Friday, June 13, 2014

First experience continued: itertools

In my previous post, I said, "I think you'd have to write the equivalent of the itertools functions (count and takewhile) yourself. As far as I can tell from a quick check, Swift has nothing like Python's yield-based generator functions, or generator expressions; the only way to do it is to create explicit classes that implement the Sequence and Generator Protocols."

Here is where I try to do that.

Sequence and Generator protocols

Swift has the same two basic protocols as Python, just with different names.

In Python, an Iterable is an object with an __iter__ method that returns an Iterator, which is an object with a __next__ method that generates successive values until it runs out, after which it raises StopIteration. An Iterator is itself an Iterable, which returns self for __iter__.

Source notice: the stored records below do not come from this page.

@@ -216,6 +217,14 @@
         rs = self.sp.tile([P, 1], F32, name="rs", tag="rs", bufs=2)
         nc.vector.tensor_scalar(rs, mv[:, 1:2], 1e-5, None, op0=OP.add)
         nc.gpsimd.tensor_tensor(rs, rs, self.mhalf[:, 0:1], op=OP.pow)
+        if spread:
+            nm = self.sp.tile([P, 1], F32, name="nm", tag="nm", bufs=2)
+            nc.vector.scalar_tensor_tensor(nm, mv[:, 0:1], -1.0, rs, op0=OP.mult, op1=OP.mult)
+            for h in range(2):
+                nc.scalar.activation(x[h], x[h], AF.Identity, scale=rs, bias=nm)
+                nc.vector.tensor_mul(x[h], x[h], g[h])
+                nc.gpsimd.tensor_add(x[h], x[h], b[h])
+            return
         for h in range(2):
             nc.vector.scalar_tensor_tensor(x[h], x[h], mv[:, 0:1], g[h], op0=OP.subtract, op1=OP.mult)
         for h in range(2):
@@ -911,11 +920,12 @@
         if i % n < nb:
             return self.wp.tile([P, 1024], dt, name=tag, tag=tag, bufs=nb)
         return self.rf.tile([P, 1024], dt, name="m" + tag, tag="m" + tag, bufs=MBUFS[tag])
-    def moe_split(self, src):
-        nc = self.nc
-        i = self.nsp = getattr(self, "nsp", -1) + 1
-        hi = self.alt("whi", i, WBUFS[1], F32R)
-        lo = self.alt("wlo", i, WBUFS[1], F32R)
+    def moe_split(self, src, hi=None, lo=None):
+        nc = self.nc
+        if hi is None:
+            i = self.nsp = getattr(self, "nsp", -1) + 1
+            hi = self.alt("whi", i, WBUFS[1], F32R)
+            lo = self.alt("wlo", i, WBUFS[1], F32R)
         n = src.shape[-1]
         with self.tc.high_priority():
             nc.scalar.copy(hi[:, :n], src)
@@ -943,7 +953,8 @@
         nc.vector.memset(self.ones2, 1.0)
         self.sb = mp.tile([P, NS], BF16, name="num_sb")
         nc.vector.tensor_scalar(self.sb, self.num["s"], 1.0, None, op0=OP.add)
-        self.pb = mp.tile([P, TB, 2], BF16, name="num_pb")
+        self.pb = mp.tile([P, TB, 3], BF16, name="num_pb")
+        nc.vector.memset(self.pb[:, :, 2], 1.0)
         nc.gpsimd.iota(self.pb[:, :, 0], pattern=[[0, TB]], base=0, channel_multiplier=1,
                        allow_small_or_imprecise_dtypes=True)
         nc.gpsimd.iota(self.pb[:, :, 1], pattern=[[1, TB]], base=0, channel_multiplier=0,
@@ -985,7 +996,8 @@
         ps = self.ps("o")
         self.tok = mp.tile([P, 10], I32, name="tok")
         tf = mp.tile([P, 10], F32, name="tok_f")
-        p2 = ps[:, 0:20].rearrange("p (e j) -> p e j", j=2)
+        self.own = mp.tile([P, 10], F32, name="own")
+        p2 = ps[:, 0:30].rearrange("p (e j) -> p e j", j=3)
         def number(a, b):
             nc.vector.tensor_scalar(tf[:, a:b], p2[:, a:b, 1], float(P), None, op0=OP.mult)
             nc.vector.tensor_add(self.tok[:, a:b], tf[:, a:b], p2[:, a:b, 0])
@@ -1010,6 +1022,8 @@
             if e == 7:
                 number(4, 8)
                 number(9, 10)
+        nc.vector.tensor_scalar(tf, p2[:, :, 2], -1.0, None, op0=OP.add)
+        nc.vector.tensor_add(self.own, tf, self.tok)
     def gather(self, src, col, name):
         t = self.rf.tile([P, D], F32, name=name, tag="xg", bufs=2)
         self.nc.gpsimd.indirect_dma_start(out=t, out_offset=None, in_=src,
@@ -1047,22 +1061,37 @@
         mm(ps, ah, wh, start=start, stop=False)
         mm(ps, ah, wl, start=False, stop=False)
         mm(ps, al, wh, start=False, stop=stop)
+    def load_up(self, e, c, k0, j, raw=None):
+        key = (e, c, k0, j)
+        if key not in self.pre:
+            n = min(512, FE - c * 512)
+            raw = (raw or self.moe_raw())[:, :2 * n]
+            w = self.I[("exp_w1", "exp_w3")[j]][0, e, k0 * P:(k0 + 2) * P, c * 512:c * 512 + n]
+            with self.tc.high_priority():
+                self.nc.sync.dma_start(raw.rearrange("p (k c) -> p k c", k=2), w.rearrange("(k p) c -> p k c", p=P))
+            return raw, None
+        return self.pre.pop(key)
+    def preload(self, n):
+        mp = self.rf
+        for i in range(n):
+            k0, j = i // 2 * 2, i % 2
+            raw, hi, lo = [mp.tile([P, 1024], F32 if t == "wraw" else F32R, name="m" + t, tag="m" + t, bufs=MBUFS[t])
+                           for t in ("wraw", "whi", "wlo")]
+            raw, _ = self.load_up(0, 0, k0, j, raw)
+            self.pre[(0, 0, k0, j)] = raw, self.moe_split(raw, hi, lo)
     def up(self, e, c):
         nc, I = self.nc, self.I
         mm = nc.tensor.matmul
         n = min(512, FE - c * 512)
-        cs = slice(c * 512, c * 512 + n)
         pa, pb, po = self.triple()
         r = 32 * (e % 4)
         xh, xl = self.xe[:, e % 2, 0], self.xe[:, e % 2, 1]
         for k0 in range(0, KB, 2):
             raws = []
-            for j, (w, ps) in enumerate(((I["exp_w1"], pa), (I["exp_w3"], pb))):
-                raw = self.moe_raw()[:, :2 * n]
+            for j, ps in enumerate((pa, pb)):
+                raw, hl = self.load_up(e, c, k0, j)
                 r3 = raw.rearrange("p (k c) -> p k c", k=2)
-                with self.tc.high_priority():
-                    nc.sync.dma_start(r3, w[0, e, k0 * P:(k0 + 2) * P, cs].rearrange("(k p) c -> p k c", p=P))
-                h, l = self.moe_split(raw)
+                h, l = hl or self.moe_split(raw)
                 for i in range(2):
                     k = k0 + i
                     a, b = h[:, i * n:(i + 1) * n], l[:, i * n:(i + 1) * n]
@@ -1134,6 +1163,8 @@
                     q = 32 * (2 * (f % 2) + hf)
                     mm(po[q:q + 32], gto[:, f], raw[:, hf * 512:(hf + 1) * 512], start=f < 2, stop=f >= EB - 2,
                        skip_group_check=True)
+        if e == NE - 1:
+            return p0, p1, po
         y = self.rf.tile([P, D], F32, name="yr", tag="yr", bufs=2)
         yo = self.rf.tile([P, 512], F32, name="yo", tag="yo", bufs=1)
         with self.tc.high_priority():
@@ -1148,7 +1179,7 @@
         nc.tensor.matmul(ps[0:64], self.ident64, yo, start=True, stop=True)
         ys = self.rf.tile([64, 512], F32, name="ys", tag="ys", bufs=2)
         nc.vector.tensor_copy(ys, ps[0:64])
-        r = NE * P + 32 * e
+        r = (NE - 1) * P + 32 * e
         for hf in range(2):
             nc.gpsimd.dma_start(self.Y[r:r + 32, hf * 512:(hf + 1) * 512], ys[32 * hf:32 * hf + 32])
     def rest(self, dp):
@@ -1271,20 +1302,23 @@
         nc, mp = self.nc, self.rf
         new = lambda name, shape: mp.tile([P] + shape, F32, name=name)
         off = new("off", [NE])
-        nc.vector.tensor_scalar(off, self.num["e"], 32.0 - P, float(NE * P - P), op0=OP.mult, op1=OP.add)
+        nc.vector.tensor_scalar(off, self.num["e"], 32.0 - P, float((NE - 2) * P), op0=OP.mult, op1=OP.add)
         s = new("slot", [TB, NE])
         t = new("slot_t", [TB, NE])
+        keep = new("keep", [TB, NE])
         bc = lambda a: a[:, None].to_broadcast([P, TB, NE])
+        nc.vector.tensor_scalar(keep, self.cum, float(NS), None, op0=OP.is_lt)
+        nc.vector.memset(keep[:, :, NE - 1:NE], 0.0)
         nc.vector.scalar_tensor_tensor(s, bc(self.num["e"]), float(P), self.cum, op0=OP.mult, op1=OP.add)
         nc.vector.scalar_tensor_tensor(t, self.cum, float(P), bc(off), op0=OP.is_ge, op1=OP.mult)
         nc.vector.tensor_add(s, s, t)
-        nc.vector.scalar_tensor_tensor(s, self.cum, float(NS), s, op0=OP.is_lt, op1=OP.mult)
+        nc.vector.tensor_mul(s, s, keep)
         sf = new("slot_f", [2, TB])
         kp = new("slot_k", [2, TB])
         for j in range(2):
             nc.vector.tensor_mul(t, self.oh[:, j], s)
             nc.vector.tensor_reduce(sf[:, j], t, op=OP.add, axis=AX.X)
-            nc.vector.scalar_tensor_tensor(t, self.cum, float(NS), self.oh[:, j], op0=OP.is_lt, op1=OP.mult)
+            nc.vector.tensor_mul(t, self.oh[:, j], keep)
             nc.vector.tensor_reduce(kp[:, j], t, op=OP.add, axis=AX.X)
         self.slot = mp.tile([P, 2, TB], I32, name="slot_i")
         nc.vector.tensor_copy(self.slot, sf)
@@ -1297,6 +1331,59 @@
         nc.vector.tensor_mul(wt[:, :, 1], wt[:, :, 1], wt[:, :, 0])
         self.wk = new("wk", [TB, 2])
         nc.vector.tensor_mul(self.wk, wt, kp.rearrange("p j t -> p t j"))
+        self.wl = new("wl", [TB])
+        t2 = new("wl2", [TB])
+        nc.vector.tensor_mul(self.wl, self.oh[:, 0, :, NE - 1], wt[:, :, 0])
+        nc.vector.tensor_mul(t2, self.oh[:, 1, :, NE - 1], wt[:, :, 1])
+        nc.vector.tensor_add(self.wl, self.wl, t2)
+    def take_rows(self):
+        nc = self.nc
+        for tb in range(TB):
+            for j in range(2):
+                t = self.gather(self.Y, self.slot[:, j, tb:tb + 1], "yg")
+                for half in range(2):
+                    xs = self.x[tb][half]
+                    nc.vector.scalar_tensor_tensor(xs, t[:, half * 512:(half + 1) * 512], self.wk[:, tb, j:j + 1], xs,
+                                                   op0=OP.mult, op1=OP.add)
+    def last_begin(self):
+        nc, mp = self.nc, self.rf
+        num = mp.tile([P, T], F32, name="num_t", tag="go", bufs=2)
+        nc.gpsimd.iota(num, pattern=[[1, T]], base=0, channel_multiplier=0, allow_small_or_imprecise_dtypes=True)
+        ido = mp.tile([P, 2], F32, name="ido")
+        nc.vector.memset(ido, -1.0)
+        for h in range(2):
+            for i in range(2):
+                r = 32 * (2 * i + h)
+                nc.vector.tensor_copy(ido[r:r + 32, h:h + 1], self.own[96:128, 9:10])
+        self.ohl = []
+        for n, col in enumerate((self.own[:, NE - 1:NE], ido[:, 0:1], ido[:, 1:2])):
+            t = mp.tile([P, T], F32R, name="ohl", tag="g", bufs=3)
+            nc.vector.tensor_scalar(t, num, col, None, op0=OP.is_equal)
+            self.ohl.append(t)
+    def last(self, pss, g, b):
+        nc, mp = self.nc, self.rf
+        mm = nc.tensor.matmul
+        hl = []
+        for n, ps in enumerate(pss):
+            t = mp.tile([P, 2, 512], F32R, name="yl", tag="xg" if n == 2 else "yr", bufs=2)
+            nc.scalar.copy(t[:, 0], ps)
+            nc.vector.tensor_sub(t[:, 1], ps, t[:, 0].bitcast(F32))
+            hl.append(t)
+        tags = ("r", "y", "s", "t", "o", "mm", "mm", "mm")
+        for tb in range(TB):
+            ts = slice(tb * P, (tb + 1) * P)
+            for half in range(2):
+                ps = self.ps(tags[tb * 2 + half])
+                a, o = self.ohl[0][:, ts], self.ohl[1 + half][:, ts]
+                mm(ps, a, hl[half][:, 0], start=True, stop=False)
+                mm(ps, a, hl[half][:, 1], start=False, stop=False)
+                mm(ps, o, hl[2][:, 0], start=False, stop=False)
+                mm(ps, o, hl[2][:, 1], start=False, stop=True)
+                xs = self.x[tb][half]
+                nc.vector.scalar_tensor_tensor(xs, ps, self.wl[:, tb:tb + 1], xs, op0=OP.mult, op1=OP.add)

In Swift, a Sequence is an object with a generate method that returns a Generator, which is an object with a next method that generates successive optional values until it runs out, after which it returns nil. A Generator may be a Sequence, in which case it may return self for generate—which seems to be common in the stdlib—but this isn't required.

Creating iterables

There are four different ways to create an iterable in Python:
  1. Write a class with an __iter__ method that returns an instance of a class (possibly self) with a __next__ method. (Or do the equivalent from the C/Java/RPython/etc. layer.)
  2. Write and call a generator function. A generator function is a function with one or more yield (or yield from, but I won't explain that here) expressions. Calling a generator function returns a generator, which is a special kind of iterator. Each time the generator is asked for a value, the function runs until the next yield expression, then generates the value yielded.
  3. Use a generator expression, a type of comprehension that evaluates to a generator.
  4. Create an indexable sequence. (This is primarily a fallback, meant for old code.)
Swift only has the first of these. (Actually, it also has the fourth, but only for creating a Generator that isn't Sequence, as far as I can tell, which isn't all that useful.) This makes things very tedious.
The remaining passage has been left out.